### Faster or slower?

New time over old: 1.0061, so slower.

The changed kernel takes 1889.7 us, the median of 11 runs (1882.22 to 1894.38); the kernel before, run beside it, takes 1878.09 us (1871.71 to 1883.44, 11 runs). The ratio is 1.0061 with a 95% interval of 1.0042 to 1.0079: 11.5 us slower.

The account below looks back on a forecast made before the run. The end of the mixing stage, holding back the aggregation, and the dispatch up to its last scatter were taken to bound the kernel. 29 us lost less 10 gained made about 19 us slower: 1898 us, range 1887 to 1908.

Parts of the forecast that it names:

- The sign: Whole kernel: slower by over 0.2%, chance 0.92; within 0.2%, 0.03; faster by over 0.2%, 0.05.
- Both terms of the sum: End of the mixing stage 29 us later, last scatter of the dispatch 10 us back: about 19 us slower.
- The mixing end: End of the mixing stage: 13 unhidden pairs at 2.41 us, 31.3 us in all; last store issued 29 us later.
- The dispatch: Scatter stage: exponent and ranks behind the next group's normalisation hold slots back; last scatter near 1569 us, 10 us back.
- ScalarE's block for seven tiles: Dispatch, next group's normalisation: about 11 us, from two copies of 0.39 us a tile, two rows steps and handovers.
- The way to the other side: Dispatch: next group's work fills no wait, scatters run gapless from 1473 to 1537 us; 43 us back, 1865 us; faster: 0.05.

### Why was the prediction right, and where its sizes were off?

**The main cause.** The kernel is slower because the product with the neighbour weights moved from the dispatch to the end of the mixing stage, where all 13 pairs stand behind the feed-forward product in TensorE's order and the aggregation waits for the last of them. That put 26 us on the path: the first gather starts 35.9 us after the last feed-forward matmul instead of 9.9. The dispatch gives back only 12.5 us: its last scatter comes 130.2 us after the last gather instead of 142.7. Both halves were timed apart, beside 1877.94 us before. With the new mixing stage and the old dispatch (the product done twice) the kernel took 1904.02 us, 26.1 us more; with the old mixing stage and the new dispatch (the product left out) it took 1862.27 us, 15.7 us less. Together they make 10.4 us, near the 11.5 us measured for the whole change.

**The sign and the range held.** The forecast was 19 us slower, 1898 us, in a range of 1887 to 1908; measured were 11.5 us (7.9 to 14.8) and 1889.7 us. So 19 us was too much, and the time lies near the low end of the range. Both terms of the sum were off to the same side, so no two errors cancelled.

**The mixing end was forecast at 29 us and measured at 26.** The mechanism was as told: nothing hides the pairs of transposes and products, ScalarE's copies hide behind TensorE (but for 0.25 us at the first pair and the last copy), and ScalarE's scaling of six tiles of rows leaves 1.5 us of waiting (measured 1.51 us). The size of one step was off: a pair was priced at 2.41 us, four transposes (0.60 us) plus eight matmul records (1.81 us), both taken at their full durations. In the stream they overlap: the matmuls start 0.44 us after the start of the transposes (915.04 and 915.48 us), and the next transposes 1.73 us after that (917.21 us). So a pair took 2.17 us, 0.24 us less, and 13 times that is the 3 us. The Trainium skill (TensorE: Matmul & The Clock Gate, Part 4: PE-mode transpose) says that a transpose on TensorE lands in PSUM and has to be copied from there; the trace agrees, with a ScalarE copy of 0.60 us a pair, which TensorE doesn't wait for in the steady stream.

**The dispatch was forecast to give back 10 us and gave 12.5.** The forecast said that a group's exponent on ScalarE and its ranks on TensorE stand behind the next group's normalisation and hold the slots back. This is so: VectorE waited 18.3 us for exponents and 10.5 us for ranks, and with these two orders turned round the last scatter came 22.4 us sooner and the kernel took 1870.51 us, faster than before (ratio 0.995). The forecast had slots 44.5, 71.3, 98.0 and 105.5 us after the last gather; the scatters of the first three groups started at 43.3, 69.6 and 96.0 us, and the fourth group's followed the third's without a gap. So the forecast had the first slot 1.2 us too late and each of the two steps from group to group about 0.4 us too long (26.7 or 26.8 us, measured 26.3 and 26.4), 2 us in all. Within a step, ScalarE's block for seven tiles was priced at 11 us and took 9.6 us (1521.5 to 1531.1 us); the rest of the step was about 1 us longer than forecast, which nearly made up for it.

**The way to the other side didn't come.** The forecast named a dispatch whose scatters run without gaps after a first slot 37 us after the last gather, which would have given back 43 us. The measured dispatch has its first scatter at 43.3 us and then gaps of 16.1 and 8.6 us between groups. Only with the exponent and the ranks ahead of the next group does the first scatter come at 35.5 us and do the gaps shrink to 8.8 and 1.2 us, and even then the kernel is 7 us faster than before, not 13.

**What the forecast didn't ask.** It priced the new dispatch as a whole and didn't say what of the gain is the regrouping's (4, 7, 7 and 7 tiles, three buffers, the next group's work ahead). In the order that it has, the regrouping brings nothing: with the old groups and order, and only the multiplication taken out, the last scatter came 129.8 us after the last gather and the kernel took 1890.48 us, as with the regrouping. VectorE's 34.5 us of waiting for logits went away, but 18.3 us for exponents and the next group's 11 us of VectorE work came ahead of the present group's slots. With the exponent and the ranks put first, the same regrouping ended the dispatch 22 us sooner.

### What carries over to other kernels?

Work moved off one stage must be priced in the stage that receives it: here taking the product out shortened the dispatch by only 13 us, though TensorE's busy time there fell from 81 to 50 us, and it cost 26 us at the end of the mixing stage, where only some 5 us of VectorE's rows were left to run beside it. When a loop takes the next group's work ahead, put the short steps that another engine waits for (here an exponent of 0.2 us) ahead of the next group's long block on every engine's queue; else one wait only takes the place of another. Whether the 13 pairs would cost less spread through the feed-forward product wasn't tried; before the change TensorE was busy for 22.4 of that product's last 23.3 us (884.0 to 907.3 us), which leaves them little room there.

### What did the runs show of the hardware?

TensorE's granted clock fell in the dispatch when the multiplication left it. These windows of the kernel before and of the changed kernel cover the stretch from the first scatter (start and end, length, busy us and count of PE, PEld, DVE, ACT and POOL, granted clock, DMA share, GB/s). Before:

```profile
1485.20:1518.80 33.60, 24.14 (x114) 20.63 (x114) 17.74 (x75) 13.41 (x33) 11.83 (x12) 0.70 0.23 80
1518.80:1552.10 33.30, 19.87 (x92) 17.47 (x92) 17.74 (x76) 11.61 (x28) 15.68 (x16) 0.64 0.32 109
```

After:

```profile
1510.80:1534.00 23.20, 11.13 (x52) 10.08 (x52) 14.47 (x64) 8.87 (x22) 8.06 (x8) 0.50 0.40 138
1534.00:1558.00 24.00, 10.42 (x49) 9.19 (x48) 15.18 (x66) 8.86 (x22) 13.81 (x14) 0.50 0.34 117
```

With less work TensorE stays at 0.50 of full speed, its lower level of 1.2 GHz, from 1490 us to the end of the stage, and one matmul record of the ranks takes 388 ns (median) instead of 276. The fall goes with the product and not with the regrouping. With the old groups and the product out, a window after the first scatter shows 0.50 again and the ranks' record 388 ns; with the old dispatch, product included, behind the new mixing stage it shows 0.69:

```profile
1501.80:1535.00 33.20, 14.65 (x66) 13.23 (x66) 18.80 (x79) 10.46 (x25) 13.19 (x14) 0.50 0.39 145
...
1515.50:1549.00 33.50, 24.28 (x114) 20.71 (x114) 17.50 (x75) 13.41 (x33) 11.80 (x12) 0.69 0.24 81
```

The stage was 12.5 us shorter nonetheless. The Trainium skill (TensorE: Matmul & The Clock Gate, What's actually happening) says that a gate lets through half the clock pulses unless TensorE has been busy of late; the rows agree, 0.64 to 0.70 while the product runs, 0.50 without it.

####################

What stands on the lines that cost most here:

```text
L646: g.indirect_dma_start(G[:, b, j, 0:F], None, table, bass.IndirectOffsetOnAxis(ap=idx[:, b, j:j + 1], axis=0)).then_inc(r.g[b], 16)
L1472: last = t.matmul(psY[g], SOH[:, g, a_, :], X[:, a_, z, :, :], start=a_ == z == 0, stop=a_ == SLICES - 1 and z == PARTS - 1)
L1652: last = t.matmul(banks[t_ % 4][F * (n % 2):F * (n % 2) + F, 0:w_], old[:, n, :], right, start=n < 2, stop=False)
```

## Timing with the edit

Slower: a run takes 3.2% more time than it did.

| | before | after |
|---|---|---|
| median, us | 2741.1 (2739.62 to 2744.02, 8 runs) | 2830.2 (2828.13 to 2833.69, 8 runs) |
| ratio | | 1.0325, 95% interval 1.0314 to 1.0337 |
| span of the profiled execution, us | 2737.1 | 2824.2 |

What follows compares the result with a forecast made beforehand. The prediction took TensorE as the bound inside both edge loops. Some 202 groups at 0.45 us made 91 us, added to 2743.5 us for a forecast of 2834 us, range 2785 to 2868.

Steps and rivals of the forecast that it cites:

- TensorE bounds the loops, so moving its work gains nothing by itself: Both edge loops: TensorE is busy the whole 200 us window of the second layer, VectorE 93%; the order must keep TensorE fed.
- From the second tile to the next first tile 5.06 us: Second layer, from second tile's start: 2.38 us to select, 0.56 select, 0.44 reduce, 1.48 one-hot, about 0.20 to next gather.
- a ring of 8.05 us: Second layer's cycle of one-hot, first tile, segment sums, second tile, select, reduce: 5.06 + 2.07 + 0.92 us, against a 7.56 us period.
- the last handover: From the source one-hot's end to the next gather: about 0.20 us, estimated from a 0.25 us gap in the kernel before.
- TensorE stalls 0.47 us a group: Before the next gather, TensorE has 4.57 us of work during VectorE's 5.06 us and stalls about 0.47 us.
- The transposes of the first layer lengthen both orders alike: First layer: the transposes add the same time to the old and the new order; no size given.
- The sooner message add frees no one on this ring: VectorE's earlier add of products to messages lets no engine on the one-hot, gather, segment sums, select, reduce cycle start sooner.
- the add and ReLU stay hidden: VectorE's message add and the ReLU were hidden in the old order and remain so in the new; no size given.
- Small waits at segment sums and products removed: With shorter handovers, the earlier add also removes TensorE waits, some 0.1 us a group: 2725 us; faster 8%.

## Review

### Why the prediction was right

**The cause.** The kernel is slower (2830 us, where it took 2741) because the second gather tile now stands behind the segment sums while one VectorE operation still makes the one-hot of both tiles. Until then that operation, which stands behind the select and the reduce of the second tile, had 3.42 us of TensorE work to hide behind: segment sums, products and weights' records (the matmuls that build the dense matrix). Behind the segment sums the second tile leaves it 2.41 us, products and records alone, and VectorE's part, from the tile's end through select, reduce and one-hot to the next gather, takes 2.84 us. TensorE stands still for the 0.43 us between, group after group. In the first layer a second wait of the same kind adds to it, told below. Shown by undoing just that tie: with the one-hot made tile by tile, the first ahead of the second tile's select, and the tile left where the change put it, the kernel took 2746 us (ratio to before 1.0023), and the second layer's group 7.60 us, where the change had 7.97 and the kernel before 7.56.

####################

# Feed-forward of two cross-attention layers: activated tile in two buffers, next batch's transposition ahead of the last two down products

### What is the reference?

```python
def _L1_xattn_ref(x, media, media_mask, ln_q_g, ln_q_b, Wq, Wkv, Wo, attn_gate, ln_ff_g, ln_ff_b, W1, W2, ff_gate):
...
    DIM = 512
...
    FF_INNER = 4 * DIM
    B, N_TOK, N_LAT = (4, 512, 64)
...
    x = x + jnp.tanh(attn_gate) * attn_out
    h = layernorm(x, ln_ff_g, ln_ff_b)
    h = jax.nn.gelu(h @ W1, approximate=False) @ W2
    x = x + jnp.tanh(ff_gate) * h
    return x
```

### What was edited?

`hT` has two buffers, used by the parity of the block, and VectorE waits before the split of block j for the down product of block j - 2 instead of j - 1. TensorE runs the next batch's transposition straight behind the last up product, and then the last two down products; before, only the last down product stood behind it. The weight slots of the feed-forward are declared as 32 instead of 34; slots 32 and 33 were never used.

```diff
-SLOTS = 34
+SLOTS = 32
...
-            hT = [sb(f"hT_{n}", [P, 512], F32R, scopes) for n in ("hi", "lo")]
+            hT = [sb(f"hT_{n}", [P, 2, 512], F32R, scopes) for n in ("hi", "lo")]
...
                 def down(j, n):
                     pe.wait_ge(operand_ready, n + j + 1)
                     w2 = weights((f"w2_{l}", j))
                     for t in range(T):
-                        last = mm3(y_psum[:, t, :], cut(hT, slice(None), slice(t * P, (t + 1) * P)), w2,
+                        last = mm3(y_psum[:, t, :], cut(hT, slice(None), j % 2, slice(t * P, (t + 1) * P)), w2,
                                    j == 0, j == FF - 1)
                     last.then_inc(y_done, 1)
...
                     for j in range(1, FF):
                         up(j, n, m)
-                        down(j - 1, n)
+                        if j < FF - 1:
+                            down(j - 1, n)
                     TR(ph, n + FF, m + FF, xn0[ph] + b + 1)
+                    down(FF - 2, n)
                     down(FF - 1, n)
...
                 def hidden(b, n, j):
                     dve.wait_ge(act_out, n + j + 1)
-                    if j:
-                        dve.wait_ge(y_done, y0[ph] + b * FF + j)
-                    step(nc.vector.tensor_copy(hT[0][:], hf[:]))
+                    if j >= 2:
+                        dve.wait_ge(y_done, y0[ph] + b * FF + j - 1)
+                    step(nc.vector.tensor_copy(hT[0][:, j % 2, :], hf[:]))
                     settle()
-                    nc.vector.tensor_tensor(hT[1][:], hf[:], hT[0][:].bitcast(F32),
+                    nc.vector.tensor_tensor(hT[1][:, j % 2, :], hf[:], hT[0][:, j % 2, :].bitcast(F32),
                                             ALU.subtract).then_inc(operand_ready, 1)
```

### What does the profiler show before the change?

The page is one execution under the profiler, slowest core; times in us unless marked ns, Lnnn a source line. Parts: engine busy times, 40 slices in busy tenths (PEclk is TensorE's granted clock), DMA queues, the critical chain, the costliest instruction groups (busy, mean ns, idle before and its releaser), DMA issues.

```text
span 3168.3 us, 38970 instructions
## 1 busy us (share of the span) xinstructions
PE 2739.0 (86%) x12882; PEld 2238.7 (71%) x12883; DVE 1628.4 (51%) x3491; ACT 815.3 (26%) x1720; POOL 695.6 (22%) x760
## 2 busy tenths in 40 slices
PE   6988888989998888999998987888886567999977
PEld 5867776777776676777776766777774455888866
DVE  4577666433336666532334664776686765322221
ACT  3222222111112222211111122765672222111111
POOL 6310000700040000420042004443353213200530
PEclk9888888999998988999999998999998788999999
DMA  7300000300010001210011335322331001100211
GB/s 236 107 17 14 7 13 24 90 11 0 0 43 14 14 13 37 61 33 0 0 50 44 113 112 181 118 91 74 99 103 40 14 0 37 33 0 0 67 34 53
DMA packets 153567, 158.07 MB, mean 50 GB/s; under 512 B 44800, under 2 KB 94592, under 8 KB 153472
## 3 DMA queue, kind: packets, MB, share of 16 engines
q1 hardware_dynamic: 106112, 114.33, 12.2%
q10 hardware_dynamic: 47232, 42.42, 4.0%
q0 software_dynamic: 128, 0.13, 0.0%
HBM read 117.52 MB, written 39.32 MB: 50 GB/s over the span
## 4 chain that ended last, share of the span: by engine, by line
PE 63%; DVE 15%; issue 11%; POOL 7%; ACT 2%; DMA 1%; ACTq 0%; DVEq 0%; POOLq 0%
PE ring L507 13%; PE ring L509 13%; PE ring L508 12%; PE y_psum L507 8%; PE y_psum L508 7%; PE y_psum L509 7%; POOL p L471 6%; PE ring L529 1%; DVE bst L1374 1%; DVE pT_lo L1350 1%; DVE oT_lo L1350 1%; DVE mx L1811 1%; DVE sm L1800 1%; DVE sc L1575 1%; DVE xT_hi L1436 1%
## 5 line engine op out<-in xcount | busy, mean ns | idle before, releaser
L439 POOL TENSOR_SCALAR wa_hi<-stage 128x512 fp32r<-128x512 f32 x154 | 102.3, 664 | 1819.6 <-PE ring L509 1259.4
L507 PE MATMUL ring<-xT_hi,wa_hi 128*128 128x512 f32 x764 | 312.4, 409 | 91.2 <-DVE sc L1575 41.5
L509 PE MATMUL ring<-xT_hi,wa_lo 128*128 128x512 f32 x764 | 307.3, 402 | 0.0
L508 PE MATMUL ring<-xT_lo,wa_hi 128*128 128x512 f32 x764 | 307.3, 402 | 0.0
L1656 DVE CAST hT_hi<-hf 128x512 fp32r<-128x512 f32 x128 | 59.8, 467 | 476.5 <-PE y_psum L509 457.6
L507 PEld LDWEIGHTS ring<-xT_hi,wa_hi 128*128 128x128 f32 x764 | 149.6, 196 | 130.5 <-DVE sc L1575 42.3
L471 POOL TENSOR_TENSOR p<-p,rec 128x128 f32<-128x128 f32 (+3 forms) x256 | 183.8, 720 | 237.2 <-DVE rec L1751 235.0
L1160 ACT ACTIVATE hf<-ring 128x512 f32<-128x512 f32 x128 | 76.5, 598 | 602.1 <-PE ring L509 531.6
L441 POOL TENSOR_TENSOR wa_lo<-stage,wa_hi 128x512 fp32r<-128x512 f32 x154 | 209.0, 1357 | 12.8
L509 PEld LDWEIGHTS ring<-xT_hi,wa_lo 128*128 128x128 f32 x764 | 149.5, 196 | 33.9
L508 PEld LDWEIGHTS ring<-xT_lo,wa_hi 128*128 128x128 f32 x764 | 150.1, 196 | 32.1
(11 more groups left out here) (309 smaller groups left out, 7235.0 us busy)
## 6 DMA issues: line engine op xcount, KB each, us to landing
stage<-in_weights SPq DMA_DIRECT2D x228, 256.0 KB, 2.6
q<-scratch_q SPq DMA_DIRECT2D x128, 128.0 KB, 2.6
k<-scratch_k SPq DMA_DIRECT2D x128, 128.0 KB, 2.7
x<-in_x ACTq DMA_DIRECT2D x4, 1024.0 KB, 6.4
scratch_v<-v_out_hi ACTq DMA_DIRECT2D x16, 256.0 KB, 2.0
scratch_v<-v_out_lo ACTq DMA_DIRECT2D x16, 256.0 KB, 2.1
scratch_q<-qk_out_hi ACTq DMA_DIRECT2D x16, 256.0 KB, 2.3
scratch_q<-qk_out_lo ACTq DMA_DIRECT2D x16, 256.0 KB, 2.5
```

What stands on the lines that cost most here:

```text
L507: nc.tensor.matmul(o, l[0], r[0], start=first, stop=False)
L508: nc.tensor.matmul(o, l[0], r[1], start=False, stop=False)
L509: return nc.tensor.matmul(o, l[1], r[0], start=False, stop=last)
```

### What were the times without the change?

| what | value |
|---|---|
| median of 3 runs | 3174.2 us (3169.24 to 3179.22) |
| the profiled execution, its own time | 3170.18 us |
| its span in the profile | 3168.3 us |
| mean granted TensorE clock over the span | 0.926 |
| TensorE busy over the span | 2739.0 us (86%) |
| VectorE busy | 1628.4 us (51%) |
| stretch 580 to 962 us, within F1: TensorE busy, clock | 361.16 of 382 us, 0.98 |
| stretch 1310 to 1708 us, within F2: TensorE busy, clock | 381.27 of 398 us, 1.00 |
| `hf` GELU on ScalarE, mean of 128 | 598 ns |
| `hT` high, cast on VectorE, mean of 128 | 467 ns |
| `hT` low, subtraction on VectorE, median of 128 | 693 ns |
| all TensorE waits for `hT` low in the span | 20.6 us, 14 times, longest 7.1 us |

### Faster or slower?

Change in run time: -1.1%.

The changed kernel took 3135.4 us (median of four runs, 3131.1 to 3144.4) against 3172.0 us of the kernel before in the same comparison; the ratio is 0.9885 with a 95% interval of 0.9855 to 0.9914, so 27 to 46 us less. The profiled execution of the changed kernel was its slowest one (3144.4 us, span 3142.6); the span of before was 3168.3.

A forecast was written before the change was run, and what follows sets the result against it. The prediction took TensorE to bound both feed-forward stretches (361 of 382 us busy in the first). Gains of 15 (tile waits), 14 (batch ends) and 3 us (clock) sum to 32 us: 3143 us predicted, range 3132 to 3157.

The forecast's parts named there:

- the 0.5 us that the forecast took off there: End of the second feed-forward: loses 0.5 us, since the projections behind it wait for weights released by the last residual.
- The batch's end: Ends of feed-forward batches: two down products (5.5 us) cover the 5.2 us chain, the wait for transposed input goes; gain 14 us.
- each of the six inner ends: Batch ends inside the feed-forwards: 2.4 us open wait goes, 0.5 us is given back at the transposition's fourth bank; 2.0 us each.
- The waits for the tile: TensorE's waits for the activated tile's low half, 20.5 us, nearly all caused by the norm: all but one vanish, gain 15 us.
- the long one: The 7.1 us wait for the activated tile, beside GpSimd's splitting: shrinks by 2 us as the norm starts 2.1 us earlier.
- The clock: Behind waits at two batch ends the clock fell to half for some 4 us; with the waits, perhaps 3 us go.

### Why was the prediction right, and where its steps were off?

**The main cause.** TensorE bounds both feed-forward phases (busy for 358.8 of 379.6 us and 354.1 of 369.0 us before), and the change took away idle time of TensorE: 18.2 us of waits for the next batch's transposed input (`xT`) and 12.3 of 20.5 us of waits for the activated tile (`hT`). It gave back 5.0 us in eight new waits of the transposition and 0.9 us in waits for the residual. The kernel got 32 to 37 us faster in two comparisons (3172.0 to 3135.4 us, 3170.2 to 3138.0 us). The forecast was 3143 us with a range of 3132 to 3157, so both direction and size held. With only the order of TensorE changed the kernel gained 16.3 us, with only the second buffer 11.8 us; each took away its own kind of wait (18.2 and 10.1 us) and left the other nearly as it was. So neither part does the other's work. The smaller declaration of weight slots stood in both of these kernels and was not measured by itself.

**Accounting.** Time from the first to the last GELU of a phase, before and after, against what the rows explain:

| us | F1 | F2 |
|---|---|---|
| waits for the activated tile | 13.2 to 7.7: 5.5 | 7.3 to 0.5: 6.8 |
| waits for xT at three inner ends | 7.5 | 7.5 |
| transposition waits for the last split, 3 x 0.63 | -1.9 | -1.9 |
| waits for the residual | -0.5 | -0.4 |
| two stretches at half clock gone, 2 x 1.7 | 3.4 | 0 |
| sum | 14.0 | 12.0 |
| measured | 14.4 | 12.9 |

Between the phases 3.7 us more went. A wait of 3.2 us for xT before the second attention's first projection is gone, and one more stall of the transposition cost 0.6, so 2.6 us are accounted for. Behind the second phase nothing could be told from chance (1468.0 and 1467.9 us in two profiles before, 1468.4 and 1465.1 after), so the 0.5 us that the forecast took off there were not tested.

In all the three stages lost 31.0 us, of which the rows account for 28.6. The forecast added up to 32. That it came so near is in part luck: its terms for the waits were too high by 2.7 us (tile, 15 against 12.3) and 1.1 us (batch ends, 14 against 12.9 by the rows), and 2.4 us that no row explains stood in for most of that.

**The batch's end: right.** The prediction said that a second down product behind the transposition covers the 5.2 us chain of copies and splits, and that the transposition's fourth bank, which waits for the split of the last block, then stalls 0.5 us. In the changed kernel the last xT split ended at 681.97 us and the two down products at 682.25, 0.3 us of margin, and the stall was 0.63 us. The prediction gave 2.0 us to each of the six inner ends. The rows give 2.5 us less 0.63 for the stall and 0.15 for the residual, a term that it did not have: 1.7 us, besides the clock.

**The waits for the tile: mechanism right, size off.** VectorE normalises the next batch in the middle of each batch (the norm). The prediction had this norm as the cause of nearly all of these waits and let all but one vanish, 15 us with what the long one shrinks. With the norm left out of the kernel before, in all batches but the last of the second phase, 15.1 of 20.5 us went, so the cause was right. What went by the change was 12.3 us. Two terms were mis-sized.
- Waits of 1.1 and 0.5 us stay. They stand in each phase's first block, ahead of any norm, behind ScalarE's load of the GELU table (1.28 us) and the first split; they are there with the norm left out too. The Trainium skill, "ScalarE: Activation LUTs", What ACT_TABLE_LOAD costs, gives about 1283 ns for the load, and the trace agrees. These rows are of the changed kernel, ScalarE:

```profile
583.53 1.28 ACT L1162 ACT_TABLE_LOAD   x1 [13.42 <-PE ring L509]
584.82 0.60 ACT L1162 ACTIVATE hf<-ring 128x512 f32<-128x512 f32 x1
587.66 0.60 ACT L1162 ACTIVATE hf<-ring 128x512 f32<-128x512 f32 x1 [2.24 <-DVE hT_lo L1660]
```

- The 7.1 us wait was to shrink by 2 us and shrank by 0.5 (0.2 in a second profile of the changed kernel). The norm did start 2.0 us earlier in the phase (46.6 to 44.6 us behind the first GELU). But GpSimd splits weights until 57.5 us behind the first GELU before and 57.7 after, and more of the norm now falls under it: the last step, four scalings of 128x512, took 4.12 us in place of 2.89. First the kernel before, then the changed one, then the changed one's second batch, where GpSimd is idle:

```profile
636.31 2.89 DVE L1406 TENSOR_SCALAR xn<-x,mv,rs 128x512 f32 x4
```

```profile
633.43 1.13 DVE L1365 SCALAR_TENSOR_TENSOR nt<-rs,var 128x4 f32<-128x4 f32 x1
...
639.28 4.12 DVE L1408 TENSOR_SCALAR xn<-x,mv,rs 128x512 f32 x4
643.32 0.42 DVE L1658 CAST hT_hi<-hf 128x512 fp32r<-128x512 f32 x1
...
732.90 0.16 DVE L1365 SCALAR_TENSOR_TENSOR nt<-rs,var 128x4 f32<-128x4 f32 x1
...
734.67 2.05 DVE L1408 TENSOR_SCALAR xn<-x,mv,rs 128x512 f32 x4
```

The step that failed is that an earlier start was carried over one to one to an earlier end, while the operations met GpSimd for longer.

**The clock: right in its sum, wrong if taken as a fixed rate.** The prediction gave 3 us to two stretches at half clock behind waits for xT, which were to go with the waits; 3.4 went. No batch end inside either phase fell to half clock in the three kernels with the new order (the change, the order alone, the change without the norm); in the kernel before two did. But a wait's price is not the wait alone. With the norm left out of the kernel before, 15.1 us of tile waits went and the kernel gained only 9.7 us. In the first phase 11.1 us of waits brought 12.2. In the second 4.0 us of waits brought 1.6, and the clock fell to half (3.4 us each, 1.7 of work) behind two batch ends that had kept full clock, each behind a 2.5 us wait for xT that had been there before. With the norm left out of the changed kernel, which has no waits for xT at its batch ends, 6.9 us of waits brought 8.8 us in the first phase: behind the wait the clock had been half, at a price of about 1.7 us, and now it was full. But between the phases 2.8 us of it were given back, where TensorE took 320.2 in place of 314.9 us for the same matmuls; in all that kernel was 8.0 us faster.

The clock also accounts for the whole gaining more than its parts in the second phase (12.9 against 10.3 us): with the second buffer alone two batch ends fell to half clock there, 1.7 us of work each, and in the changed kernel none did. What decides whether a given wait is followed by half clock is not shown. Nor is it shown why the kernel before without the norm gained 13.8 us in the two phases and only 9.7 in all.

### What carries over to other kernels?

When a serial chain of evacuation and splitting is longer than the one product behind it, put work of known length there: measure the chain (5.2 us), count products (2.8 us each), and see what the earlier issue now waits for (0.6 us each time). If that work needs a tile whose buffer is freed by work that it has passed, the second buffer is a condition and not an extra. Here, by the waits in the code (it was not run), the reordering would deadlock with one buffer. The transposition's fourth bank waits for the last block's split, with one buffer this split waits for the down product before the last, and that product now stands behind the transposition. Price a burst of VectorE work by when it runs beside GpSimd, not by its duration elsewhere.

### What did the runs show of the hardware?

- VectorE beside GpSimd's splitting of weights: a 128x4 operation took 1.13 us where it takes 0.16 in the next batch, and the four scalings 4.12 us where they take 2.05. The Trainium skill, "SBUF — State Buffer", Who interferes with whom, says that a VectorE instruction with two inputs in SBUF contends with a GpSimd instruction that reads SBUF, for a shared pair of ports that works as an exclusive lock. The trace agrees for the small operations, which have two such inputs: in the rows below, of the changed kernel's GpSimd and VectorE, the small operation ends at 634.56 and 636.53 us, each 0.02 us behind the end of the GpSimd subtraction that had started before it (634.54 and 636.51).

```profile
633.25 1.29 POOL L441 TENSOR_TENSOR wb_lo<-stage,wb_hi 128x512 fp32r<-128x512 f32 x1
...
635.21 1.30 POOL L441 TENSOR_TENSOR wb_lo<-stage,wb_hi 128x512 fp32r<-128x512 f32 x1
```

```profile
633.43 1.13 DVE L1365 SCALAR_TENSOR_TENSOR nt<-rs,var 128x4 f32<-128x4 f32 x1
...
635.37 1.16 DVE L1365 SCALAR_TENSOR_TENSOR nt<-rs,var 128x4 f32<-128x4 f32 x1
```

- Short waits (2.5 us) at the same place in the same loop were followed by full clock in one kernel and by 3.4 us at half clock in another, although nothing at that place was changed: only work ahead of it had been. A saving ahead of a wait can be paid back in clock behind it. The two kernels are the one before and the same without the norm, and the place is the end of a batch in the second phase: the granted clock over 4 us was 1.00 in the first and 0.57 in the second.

####################

* _Try it_
Beginning at the line above that contains "longest 7.1 us |", return each line exactly through the line that contains "- The clock: Behind", and no others.

* _Answer for this exercise_
| all TensorE waits for `hT` low in the span | 20.6 us, 14 times, longest 7.1 us |

### Faster or slower?

Change in run time: -1.1%.

The changed kernel took 3135.4 us (median of four runs, 3131.1 to 3144.4) against 3172.0 us of the kernel before in the same comparison; the ratio is 0.9885 with a 95% interval of 0.9855 to 0.9914, so 27 to 46 us less. The profiled execution of the changed kernel was its slowest one (3144.4 us, span 3142.6); the span of before was 3168.3.

A forecast was written before the change was run, and what follows sets the result against it. The prediction took TensorE to bound both feed-forward stretches (361 of 382 us busy in the first). Gains of 15 (tile waits), 14 (batch ends) and 3 us (clock) sum to 32 us: 3143 us predicted, range 3132 to 3157.

The forecast's parts named there:

- the 0.5 us that the forecast took off there: End of the second feed-forward: loses 0.5 us, since the projections behind it wait for weights released by the last residual.
- The batch's end: Ends of feed-forward batches: two down products (5.5 us) cover the 5.2 us chain, the wait for transposed input goes; gain 14 us.
- each of the six inner ends: Batch ends inside the feed-forwards: 2.4 us open wait goes, 0.5 us is given back at the transposition's fourth bank; 2.0 us each.
- The waits for the tile: TensorE's waits for the activated tile's low half, 20.5 us, nearly all caused by the norm: all but one vanish, gain 15 us.
- the long one: The 7.1 us wait for the activated tile, beside GpSimd's splitting: shrinks by 2 us as the norm starts 2.1 us earlier.
- The clock: Behind waits at two batch ends the clock fell to half for some 4 us; with the waits, perhaps 3 us go.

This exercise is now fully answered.